Excuse me for not writing in a week, but haven't felt the need to say anything. Now I want to write a bit about our Lebenspartnershaft, or Civil Union, because it is coming up two weeks from tomorrow and we are busy planning it and preparing. This is the completion of many ceremonies we have been blessed with over the last year, since leaving the zen center and being in the bardo of our transition here to Germany and into partnership. Friends have given us blessings on their land from many traditions- peruvian shamanism, Cherokee, Buddhist- and in many places- New Mexico, Maine, Eastern Canada, Connecticut. We have been blessed by many friends and loved ones all wishing us well and showing us their love and support. These have been so important to me, and the love and spirit from them still holds me close.
Quite an amazing thing to prepare for a thing such as this. I can't even imagine what it would be like to have a whole hetero wedding in a white dress, etc. We're not having a seating chart, for example. Although, when my sister gets married it will be one of those. She taught me, for example, that straight girls watch wedding shows on t.v. and pick out their dresses and rings before they even know who they are going to marry. I know not everyone does that, but I didn't know anyone did that. All the same, so much more nervousness and questioning than I thought would arise bubbles up in my consciousness. Somehow making it legal makes it feel more like stuck than partnered. But of course being with her is exactly what I want. I had to turn the whole concept around and see that being together actually includes everything, that it is not the ending of things or the ending of opportunities (nothing specific here, just vague fear) but actually includes everything- including separation and death. Then I can easily agree to exploring this great adventure together. I am so curious about what will happen and how my life will unfold. And mostly, I just don't believe myself when i have a weird thought that starts with never, or always, or what if. I just drop it and move on to something else because I know it is a fabrication.

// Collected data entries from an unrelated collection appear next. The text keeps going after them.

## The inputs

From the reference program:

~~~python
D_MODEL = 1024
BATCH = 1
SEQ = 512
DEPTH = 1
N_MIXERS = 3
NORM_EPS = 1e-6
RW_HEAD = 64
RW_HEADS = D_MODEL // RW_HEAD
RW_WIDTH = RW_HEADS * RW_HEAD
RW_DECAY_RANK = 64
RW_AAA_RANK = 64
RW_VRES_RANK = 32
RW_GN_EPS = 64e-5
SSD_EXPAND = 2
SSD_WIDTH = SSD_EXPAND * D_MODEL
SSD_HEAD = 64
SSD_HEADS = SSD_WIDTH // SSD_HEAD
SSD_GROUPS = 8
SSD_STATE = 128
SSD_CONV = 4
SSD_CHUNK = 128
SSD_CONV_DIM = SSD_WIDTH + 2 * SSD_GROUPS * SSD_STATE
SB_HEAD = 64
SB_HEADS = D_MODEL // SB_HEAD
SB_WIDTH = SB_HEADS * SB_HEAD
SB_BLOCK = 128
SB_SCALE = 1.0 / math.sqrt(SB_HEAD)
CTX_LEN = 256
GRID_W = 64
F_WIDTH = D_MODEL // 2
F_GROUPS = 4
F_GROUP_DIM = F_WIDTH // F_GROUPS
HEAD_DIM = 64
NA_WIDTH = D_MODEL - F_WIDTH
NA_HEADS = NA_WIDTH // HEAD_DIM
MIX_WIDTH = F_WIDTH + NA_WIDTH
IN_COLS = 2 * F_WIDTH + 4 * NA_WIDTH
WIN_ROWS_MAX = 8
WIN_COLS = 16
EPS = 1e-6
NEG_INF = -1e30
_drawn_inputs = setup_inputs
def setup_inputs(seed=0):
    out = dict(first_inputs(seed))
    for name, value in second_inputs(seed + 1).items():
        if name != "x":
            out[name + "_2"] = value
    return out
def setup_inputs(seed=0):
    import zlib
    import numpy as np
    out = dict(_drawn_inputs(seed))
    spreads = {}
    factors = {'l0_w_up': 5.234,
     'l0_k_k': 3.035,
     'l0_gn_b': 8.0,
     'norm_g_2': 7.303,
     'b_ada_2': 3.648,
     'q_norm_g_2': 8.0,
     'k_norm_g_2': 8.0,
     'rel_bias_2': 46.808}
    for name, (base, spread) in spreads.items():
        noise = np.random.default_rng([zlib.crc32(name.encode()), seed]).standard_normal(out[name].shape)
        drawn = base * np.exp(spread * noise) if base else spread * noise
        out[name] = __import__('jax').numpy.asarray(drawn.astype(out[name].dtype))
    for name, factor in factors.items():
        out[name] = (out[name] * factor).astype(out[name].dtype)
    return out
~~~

We are getting partnered in the old Synagogue here in Grosskrotzenburg, which is to say the place that was the Synagogue before Krystal Nacht. The uncle of a friend of ours actually stole the Torah to protect it ( He was not Jewish) and the S.S. found him running out of the Synagogue and were going to kill him, so he faked an epileptic seizure. They left him alone and he brought the Torah to the Rabbi a day or so later. It is now a space for cultural activities and ceremonies. As we went to Auschwitz this year and brought the names of the people from this town that were killed, it is meaningful to us that we will be in that space.
Yesterday, we met with the woman who will conduct the ceremony, Frau Amberg, and discussed the specifics. I made the mistake of referring to her as du, which is the informal form of you, rather than sie, which is the formal. well, speaking another language has its risks. I only hope I did not offend her too much. I'll have to figure out how to apologize before the ceremony. We will have one more ceremony before the ceremony, which is about the nature of our relationship- stepping as adults into our partnership and honoring one another's uniqueness and gifts as well as our togetherness in partnership. The morning of the ceremony, we'll go out onto the land with two people who will facilitate the ceremony of the basket with us. Then, we'll have the partnership ceremony in the afternoon at 3. My mother will sing at the beginning of the ceremony and my sister at the end. We are going to read a few poems and there will be the actual vows and exchange of rings. (Nic always says- finally we get to wear our rings!) Afterwards, we will have sekt (champagne made with grapes not from the region of France called Champagne) and little snacks and cake and coffee. Once our life settles a bit and things are more relaxed, we will have a bigger party for all of our friends and family. But for now, it will be small and intimate.
So there you have it, a Life Partnership in Grosskrotzenburg, Hessen, Germany between two women, an American and a German. Apart from the paperwork and the internal dialogues, it has been quite easy so far. And apart from the fact that I still don't really know what I want to wear, I think everything is organized. I'll give you the update after the fact.